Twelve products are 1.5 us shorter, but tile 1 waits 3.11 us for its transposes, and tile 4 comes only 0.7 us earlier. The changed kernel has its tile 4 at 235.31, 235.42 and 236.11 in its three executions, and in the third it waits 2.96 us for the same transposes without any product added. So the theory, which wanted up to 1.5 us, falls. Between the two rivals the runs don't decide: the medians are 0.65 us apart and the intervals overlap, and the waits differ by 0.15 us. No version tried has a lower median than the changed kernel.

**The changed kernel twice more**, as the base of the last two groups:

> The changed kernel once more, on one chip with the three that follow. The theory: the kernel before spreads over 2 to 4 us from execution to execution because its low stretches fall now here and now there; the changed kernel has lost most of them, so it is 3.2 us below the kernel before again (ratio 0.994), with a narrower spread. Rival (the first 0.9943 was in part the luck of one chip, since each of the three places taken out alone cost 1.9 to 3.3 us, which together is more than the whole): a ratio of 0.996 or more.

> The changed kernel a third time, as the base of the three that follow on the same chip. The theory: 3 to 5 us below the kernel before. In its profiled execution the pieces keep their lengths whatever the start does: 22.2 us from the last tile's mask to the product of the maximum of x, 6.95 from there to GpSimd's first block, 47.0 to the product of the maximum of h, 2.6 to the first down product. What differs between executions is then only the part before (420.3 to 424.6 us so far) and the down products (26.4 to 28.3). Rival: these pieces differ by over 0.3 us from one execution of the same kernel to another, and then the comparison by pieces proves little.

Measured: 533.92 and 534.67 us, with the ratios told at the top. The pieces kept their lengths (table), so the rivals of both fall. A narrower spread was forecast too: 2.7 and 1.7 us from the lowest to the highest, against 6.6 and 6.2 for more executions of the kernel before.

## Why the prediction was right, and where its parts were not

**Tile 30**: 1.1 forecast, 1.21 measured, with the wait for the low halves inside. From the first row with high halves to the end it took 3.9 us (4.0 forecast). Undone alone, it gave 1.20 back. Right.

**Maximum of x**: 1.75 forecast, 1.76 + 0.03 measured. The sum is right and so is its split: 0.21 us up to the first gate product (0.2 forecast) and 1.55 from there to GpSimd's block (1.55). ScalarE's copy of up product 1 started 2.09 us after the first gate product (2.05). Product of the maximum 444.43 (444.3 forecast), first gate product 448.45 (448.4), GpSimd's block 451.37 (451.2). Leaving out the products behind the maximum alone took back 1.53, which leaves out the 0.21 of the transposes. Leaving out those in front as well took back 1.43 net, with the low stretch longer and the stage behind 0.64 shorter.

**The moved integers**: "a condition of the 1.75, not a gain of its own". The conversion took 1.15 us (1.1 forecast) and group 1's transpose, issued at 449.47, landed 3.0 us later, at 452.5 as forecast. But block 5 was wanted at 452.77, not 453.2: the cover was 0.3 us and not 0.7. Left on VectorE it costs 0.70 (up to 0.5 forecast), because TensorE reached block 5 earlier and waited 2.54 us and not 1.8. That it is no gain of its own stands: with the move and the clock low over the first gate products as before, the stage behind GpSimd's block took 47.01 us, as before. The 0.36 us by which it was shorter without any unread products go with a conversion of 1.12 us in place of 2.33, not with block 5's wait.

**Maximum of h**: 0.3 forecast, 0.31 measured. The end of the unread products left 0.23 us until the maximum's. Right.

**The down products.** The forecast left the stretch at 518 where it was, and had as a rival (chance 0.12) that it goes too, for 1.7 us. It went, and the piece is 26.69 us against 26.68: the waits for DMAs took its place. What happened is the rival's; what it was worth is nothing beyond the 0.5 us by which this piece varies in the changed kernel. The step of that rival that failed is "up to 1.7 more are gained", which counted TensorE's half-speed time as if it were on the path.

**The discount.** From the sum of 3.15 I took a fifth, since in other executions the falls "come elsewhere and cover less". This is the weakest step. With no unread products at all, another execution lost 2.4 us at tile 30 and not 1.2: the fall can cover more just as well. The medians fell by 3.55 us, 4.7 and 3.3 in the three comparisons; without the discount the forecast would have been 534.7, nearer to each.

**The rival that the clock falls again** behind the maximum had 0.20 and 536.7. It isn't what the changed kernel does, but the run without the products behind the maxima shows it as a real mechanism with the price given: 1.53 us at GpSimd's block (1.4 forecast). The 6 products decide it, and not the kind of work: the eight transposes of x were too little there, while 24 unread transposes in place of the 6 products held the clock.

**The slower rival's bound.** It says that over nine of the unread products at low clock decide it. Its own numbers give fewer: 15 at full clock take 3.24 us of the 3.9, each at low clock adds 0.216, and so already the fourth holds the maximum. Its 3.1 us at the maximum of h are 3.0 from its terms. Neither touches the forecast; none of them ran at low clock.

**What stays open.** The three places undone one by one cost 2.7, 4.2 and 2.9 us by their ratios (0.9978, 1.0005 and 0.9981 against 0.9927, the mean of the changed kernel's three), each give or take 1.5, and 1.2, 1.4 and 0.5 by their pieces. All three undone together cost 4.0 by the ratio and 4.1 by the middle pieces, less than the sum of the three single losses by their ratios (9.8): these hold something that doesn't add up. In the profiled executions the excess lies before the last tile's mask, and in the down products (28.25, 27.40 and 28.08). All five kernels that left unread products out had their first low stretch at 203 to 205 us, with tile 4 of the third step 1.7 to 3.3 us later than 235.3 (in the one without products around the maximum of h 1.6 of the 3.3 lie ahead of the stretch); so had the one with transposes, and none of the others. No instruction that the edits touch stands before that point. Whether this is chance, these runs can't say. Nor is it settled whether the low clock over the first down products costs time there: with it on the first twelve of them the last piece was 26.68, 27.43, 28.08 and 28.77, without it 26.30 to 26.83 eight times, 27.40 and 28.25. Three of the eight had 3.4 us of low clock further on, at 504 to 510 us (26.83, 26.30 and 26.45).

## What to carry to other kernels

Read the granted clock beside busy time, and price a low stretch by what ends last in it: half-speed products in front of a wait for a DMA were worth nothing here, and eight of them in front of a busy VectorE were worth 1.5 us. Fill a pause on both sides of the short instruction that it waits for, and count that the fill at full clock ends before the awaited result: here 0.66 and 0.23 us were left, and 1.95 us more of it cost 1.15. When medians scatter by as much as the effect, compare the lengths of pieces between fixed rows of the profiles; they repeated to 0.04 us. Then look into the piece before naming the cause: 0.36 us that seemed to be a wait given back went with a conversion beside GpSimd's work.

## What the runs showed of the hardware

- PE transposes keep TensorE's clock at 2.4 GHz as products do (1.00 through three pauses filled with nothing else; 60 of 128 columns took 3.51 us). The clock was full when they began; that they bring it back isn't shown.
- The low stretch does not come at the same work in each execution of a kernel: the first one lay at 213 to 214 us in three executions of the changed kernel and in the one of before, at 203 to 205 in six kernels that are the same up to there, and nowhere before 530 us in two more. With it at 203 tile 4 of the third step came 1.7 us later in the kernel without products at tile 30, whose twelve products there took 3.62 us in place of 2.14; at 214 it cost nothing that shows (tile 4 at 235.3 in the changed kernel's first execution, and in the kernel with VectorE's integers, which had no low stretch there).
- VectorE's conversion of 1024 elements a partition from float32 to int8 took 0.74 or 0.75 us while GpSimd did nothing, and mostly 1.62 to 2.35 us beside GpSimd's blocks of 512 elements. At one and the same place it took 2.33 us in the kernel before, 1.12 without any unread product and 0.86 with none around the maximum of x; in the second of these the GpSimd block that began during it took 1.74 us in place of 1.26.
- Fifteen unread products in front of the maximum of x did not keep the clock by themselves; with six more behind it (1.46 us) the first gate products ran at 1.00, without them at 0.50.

________

(WORK INSTRUCTIONS): Which of the lines in the listing above include "full"? Report each of them.

(TASK OUTPUT):
**The slower rival's bound.** It says that over nine of the unread products at low clock decide it. Its own numbers give fewer: 15 at full clock take 3.24 us of the 3.9, each at low clock adds 0.216, and so already the fourth holds the maximum. Its 3.1 us at the maximum of h are 3.0 from its terms. Neither touches the forecast; none of them ran at low clock.
Read the granted clock beside busy time, and price a low stretch by what ends last in it: half-speed products in front of a wait for a DMA were worth nothing here, and eight of them in front of a busy VectorE were worth 1.5 us. Fill a pause on both sides of the short instruction that it waits for, and count that the fill at full clock ends before the awaited result: here 0.66 and 0.23 us were left, and 1.95 us more of it cost 1.15. When medians scatter by as much as the effect, compare the lengths of pieces between fixed rows of the profiles; they repeated to 0.04 us. Then look into the piece before naming the cause: 0.36 us that seemed to be a wait given back went with a conversion beside GpSimd's work.
- PE transposes keep TensorE's clock at 2.4 GHz as products do (1.00 through three pauses filled with nothing else; 60 of 128 columns took 3.51 us). The clock was full when they began; that they bring it back isn't shown.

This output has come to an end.